Journal of Postgraduate Medicine, Vol. 56, No. 2, April-June, 2010, pp. 103-108

Symposium

PET-CT in oncology

Purandare NC, Rangarajan V

Bio-Imaging Unit, Tata Memorial Hospital, Dr. E Borges Road, Parel, Mumbai-400 012, Maharashtra, India

Correspondence Address: Dr. NC Purandare, Bio-Imaging Unit, Tata Memorial Hospital, Dr. E Borges Road, Parel, Mumbai-400 012, Maharashtra, India

nilpurandare@gmail.com

Date of Submission: 08-Mar-2009

Date of Decision: 19-Jan-2010

Date of Acceptance: 18-Feb-2010

Code Number: jp10032

PMID: 20622389

DOI: 10.4103/0022-3859.65277

Abstract

Diagnostic imaging plays a pivotal role in cancer management. Imaging has made rapid strides in the past few years with new modalities and new indications getting added all the time.

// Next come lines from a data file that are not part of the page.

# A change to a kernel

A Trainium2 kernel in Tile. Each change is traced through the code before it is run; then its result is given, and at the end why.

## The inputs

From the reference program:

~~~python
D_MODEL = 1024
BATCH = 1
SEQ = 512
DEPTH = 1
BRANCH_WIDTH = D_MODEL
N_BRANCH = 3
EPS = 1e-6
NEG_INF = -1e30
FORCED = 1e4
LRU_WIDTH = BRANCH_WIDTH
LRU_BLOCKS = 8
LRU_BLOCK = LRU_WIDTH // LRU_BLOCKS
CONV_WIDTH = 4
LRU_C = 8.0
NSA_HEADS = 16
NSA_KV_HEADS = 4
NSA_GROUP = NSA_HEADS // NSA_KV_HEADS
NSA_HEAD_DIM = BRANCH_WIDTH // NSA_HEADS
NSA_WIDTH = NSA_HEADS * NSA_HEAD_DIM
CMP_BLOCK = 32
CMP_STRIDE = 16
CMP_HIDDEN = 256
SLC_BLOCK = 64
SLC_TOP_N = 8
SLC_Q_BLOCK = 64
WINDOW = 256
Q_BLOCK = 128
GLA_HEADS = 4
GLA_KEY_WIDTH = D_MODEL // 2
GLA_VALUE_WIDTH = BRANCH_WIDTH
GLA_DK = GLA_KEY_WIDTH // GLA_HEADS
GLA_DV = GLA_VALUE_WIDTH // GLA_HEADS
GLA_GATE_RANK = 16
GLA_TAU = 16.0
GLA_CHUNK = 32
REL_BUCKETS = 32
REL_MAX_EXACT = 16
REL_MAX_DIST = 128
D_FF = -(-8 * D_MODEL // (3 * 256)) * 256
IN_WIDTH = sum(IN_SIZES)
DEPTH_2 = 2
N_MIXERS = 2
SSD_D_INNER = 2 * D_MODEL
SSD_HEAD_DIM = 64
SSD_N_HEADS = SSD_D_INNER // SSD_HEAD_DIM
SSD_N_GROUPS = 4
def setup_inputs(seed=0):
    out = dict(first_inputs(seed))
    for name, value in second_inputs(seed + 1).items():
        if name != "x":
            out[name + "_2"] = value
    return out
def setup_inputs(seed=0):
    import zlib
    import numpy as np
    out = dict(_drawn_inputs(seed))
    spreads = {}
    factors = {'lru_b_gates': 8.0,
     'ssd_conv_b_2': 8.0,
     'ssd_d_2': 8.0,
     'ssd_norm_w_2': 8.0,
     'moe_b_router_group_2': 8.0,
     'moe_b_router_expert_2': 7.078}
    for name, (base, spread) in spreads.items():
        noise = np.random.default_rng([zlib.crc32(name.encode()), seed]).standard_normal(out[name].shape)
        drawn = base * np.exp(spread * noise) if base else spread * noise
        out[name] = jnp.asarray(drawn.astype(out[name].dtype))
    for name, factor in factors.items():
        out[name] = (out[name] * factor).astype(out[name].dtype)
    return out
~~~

Molecular and metabolic imaging with 18F Flurodeoxyglucose Positron Emission Tomography (FDG PET) and other non-FDG isotopes have revolutionized oncologic imaging and changed our approach towards cancer diagnosis, staging and imaging surveillance. The evidence for the use of FDG PET is mounting every day with newer indications getting added to the literature. The main focus of our discussion will be to understand the basic principles of FDG PET imaging and to study a few of its clinical applications in oncology.

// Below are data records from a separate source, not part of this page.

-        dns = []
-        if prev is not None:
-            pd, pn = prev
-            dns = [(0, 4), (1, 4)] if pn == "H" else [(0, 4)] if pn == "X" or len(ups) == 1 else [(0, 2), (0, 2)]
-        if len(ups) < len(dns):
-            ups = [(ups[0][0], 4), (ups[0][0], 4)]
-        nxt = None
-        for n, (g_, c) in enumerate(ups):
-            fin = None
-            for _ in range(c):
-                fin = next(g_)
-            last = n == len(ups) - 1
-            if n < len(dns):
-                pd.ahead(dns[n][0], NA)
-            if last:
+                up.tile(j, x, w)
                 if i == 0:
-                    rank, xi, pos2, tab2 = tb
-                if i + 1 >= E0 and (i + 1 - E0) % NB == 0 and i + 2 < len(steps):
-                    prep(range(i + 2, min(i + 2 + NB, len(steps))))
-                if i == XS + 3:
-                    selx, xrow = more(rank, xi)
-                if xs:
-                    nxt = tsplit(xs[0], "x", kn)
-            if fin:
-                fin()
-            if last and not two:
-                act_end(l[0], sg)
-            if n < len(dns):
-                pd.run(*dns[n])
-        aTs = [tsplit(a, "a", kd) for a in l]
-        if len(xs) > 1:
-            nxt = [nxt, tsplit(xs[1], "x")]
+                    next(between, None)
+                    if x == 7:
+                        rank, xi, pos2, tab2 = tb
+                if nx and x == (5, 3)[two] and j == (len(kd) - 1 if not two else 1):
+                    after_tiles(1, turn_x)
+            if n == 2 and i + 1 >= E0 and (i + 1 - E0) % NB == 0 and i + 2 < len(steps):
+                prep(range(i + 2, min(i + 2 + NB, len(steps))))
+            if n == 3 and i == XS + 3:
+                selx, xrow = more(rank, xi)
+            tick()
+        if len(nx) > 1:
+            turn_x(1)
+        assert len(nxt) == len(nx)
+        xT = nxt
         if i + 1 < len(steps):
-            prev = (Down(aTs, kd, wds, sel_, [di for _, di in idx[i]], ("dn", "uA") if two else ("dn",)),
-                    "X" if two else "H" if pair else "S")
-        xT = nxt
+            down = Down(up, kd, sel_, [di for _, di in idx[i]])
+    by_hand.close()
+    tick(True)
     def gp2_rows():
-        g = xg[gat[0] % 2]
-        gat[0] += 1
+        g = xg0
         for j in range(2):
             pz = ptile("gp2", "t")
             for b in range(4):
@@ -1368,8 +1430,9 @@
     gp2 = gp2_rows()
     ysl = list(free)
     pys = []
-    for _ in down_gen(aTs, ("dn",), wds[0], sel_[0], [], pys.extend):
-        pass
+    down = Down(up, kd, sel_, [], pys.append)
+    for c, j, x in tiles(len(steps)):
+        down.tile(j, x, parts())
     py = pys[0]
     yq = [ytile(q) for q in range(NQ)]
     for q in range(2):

Keywords: Diagnostic imaging, humans, neoplasms, positron emission tomography

In the past few decades, as oncologists and oncosurgeons attempted to cure many types of cancers or at least provide patients with a longer disease-free life, there has been a spectacular parallel and supportive evolution in imaging technology. Currently, imaging plays a pivotal role in the management of all cancers. It is used for screening, for preliminary diagnosis, to establish the extent and distribution of disease, for biopsy guidance, staging, prognostication, therapeutic planning, judging response to therapy and restaging. In oncology, the role of imaging has shifted from merely providing anatomical information to providing insight into tumor biology using techniques such as Computerised Tomography (CT) and Magnetic Resonance Imaging (MRI) perfusion imaging, MR spectroscopy and Positron Emission Tomography (PET) imaging. These techniques can demonstrate metabolic response to therapy which precedes anatomical changes. If there is less than optimal response to treatment on early assessment then the treatment regime can be changed accordingly, thus avoiding the potential morbidities associated with a toxic treatment regime which has no therapeutic benefit.

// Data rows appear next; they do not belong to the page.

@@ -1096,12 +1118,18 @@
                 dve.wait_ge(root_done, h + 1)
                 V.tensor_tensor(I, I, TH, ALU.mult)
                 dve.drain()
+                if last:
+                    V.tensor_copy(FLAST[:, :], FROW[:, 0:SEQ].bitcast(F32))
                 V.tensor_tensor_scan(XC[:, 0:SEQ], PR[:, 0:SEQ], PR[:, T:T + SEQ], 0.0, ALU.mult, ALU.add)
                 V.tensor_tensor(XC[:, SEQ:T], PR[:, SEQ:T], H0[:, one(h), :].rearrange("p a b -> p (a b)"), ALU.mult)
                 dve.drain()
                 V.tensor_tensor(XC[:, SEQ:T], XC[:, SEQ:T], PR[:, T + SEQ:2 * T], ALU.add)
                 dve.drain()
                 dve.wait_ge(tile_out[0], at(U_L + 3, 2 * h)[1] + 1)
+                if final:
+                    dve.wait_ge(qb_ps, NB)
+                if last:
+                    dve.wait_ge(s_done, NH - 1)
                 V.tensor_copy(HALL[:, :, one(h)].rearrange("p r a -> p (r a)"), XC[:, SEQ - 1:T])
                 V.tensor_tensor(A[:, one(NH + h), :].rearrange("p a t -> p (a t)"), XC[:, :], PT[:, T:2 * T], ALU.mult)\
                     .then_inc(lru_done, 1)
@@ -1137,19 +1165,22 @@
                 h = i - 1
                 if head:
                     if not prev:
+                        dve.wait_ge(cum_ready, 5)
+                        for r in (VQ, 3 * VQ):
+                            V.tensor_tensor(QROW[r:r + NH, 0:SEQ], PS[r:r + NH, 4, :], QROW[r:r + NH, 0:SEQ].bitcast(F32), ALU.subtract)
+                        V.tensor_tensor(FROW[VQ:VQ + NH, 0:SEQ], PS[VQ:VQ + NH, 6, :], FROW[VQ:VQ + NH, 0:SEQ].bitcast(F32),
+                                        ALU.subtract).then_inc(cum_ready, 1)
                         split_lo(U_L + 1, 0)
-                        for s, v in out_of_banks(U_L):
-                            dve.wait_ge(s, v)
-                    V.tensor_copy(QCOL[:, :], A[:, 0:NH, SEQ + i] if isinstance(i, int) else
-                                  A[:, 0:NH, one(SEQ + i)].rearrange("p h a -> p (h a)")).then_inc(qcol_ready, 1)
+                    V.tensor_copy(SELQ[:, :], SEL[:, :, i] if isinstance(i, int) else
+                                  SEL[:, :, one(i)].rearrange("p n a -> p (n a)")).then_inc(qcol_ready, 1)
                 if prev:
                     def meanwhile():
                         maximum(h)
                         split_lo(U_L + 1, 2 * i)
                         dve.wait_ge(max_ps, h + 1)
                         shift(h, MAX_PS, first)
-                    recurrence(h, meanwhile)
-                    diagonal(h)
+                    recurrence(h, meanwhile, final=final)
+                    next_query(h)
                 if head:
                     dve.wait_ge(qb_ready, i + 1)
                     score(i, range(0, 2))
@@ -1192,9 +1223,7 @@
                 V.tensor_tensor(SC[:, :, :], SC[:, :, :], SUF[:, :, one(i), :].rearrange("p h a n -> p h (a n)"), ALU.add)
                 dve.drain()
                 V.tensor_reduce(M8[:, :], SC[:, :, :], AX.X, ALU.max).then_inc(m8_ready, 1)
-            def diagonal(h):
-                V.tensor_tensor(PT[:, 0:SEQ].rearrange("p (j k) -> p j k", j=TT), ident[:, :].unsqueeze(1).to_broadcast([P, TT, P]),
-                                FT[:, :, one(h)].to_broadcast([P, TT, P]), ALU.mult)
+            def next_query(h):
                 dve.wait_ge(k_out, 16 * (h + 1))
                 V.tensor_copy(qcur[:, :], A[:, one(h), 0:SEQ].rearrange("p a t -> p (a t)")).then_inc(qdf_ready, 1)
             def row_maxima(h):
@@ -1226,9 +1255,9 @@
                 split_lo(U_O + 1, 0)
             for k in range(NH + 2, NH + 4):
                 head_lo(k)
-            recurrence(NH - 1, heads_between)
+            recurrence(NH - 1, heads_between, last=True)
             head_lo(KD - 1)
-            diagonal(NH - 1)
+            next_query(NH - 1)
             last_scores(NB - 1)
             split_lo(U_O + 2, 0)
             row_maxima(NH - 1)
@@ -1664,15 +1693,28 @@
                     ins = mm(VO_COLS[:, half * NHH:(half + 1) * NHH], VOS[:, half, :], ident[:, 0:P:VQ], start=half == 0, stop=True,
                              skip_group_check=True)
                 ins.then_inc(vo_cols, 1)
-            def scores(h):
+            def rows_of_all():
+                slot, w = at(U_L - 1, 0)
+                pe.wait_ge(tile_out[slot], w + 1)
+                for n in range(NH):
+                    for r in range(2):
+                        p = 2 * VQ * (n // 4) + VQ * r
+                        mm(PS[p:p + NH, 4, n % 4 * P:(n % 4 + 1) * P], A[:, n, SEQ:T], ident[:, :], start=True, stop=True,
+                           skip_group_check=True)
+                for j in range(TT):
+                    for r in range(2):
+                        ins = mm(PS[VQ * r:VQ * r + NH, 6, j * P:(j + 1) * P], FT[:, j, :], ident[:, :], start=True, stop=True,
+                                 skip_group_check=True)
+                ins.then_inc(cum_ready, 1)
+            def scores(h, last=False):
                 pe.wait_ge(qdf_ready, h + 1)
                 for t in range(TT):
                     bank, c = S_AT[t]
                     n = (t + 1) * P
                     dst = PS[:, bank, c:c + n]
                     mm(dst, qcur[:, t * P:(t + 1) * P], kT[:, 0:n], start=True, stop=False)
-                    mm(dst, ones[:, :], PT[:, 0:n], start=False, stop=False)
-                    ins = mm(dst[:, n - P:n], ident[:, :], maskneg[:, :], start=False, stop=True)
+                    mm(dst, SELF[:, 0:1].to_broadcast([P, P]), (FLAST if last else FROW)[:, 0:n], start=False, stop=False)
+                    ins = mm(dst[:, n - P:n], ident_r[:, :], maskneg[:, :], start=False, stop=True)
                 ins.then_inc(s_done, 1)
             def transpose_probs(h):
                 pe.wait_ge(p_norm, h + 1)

Positron Emission Tomography

18 F-Flurodeoxyglucose (FDG) PET has in the last few years become an established modality in the management of several cancers. It is an imaging technique that provides information about the functional and metabolic changes associated with cancer. PET scanning requires the use of molecules that are labeled with radio nuclides. Numerous such positron-emitting radio-isotopes exist and are used in clinical experiments and research. However, in clinical practice the principal radio-isotope used is the positron-emitting 18 F-FDG which is a glucose analogue labeled with 18 F. The positron emitters including 18 F FDG have short half lives and are produced in cyclotrons. FDG is injected intravenously and is transported from the plasma to the cells by glucose transporters (GLUT 1 and GLUT 4). It then undergoes phosphorylation within the cell by the enzyme hexokinase and is converted to FDG-6-phosphate. FDG-6-phosphate is not further metabolized and gets trapped in the cell. Cancer cells demonstrate increased anaerobic glycolysis (Warburg effect)^[1] which is believed to be due to upregulation of glucose transporters and hexokinase and reduced levels of glucose-6-phosphatase thus limiting further metabolism of the tracer in cancer cells.^[2] The basic aspects of FDG PET and PET-CT such as radiopharmaceuticals, instrumentation, scanning protocol, physiological uptake patterns and benign variants are beyond the scope of this article. The current clinical indications and future applications of FDG PET in certain common cancers will be subsequently discussed.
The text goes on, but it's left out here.